In 2009, a Mukesh Ambani group entity took control of NDTV under the guise of a loan agreement. The plan was to find a buyer in “three to five years”. No buyer has been found so far and effectively, NDTV is controlled by the Ambanis
In July 2009, Vishvapradhan Commercial Pvt Ltd, a company associated with Reliance Industries Ltd (RIL) gave a loan of Rs350 crore without any interest to NDTV’s Prannoy Roy, his wife Radhika Roy and their private holding company RRPR Holding Pvt Ltd. This was a bailout-cum-takeover in the guise of a loan.
The sole purpose of the loan was to repay funding obtained by Roys obtained from a bank, which is barred by the market regulator. Under the agreement signed on 21 July 2009, the Roys were to issue a convertible warrant that equals to 99.9% of the “fully diluted equity share capital of the borrowers (the Roys and RRPR Holdings) at the time of conversion” and the Ambani group agreed to limit their aggregate shareholding to 26%.
Let us unravel for you this wonderfully structured “loan document” which effectively allowed Ambani to take over the company with a few key clauses.
1. Clause 6 of the agreement talks about the warrant; the details of what this mean are a part of Schedule 1, under terms of the warrant. This says “at the sole option of the lender (Ambanis)”, the warrant can be converted into the underlying equity shares “at any time during the tenure of the loan or thereafter without requiring any further act or deed on the part of the lender”. An agreement, which allows the lender to convert a warrant into share even after the tenure of the loan, can only be a sale.
2. The loan/sale had two conditions. First that the Roys would have to transfer 26% of their equity to RRPR Holdings through the sale of 1.63 crore equity shares. Secondly, that a company called NDTV Four Holdings Ltd, would invest $85 million in NDTV Studios Pvt Ltd and this would be brought into the parent company NDTV through a merger or some other means. The agreement does not go into details about what is this holding company and why the pre-condition of bring back $85 million to India, but we learn this is under investigation.
3. Another clue that this loan is actually a sale is in Clause 11. It says that the borrower RRPR Holdings will have only three directors; of these, the lender (read Ambani group) will nominate one. More importantly, there can be no quorum unless this nominee director is present at every board meeting. Of course, there is also an undertaking that the lender will not interfere with the editorial policies of NDTV, but we can surmise how effectively that would work.

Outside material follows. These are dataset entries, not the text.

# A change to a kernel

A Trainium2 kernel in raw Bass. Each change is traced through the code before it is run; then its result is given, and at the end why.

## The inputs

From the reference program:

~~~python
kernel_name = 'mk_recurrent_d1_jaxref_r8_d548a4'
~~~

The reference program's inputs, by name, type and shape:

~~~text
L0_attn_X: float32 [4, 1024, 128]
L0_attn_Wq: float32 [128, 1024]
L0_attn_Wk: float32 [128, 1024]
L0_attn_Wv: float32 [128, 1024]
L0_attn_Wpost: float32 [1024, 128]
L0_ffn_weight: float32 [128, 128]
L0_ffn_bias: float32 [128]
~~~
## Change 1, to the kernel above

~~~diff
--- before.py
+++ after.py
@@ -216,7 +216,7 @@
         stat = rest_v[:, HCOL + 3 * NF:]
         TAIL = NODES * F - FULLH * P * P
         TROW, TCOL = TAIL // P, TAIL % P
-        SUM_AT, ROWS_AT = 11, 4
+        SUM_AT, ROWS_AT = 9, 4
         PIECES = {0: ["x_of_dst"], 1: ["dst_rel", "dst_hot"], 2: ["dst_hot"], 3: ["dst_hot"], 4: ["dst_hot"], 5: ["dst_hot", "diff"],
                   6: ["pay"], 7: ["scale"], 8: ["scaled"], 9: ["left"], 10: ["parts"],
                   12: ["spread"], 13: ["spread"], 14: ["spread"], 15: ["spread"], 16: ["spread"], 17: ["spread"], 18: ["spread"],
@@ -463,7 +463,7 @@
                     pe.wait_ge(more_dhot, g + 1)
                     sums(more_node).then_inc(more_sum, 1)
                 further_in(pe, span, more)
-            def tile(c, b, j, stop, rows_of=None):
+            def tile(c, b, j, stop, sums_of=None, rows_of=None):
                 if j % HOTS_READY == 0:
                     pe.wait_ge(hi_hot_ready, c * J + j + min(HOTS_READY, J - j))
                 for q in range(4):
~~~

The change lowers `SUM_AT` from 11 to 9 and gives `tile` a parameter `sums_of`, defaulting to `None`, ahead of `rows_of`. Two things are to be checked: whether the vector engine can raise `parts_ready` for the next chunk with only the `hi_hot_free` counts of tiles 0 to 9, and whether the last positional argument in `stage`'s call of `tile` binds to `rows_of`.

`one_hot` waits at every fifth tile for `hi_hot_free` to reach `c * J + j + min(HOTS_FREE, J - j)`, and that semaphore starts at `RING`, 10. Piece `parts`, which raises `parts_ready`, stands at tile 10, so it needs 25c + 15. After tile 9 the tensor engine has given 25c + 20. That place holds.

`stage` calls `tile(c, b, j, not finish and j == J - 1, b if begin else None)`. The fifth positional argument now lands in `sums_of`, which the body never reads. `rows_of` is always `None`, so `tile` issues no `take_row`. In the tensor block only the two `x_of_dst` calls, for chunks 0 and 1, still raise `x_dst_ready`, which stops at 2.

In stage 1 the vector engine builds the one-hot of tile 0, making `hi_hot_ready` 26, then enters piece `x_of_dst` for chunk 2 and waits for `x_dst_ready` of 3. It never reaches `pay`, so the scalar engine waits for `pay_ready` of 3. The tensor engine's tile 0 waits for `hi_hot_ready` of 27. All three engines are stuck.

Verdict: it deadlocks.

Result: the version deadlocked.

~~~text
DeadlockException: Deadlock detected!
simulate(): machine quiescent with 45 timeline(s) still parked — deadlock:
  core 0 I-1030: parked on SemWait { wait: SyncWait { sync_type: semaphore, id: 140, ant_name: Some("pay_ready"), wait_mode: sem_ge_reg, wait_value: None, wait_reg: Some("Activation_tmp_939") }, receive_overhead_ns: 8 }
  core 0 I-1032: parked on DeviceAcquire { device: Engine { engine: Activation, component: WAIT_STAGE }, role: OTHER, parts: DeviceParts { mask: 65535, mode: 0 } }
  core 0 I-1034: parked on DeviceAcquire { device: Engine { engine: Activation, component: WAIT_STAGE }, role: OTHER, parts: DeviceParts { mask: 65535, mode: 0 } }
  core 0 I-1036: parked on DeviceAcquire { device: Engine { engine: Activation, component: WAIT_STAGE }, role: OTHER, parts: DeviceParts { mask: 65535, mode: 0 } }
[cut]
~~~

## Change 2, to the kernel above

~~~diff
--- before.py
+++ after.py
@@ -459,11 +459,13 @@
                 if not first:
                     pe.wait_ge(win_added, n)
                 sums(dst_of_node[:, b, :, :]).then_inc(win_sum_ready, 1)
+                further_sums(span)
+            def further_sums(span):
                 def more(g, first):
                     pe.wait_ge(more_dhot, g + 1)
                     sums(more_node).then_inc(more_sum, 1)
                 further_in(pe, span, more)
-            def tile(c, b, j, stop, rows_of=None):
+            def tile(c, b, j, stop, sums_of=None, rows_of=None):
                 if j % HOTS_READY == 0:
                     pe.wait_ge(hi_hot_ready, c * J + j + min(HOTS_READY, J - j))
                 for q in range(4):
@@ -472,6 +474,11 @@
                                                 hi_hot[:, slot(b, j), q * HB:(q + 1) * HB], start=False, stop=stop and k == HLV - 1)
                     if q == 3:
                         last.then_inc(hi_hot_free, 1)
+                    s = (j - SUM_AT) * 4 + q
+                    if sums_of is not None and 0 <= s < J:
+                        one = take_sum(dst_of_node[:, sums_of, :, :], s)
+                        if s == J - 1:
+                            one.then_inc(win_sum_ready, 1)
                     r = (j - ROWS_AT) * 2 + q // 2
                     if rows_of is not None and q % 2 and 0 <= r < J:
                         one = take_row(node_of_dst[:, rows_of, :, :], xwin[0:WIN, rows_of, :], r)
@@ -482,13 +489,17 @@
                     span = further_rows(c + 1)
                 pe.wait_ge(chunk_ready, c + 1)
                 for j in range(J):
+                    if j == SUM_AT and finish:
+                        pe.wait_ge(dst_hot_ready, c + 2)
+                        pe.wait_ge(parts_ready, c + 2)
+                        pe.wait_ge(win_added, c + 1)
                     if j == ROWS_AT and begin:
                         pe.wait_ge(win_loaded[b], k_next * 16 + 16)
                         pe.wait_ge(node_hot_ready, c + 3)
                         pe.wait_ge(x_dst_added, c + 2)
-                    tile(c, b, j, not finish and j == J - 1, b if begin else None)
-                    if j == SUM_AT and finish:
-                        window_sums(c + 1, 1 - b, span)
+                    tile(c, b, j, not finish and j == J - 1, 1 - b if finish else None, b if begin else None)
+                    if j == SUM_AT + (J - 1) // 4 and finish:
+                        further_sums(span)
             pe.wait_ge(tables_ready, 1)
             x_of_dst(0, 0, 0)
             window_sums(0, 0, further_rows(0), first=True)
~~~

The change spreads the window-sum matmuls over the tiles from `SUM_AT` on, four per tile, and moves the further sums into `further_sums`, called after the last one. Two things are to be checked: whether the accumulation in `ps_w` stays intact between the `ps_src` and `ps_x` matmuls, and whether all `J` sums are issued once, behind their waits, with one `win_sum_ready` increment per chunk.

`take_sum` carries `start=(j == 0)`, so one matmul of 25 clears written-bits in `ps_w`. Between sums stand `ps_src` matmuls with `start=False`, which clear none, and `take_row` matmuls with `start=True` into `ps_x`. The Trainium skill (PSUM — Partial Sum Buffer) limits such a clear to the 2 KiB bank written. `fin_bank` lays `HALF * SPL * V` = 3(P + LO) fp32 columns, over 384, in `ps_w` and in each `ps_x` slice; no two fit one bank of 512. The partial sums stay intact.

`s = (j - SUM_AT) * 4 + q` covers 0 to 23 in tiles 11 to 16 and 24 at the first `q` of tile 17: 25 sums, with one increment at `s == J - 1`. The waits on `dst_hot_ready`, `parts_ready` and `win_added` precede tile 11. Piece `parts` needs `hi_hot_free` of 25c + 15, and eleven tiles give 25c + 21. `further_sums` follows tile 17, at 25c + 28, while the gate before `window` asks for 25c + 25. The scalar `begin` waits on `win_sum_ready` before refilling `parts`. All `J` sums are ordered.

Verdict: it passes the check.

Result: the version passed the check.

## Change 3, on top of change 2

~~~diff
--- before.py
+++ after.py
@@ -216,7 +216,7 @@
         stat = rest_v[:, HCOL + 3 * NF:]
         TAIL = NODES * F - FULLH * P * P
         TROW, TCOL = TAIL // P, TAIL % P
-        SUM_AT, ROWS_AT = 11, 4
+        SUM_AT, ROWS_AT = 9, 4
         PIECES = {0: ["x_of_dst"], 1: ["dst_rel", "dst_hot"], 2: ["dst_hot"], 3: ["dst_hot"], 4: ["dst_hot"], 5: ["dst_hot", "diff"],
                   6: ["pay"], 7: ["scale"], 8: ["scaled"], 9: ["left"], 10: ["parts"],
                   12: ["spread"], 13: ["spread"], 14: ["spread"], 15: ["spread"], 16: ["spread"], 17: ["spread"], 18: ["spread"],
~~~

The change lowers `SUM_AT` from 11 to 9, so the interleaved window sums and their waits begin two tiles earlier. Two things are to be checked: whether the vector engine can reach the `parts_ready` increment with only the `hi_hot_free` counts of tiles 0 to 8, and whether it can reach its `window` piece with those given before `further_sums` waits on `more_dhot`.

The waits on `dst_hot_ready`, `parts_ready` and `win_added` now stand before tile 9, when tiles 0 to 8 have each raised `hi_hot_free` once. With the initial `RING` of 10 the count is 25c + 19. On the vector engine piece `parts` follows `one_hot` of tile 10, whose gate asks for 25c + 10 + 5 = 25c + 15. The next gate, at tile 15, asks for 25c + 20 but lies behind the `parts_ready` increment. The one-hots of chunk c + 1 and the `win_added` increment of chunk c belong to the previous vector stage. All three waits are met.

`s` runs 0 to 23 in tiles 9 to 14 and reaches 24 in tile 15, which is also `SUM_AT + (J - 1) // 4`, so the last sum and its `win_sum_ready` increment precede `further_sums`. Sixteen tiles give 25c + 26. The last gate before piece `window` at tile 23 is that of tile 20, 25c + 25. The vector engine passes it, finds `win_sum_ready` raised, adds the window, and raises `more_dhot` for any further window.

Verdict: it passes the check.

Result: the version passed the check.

4. Clause 19 is titled “Mutual Endeavour”. It says that over the next three to five years the Ambani group and RRPR would look for a “stable” and “reliable” buyer for RRPR who will “maintain the brand and the credibility of NDTV”. It is now over five years since the agreement was signed, which explains the rumours about the possible sale of this crucial holding that is key to the ownership of NDTV. But it also raises another question: were the Ambanis only bailing out NDTV for someone else? Ambani also owns Network 18 group and reportedly has stakes or has offered similar friendly bailout loans to several other media groups, making it among the largest media owners in India.
5. Now let us look at some more corroboration. The agreement on behalf of Vishvapradhan Commercial is signed by Mr KR Raja. A simple google search
shows that Mr Raja is the same person, whose private telephonic conversation with lobbyist Niira Radia led to Reliance Industries issuing a profuse apology in June 2011, to P Chidambaram, the then Home Minister. More about Vishvapradhan Commercial’s transactions and its connection with Reliance is available in this report in Newlaundry and e-magazine
. Mr Raja also figures in connection with RIL’s purchase of a stake in NewsX, which was subject of an investigation by the Serious Fraud Investigation Office (SFIO). This was reported by a media website called The Hoot
6. Everybody knows that a loan agreement is concerned about interest and not valuation. This one is different. Schedule 3 (2) and sub clauses b, c and d to the loan agreement deals with issues relating to NDTV and the NDTV Group that need “prior written consent” of the Ambani company. It documents the minimum valuation of the group at Rs1,346 crores; any corporate action below this requires the lender’s permission.
7. Other issues that require such consent pertain to the possible amalgamation, consolidation, merger of NDTV with any other entity, buyback of equity, reduction or alteration of its share capital or any action with regard to the share capital where by the promoters cease to be in sole control of NDTV and the NDTV group.
8. These clauses make it very clear that NDTV’s promoters can do almost nothing without the consent of the Ambanis. Curiously, none of this is known to the public or to the shareholders and stock exchanges.
While SEBI has recently imposed a fine of Rs2 crore on NDTV
for a disclosure lapse of I-T notice, the non-disclosure of what it has signed in this loan document appears far more serious.
The iron-clad agreement signed by RRPR and the Roys with Vishvapradhan Commercial in 2009 make it clear that the Ambanis have had complete control over this group. But it is still not clear whether the group is the ultimate beneficial owner.
An email sent to NDTV has elicited no response. This story will be updated if and when we hear from the group.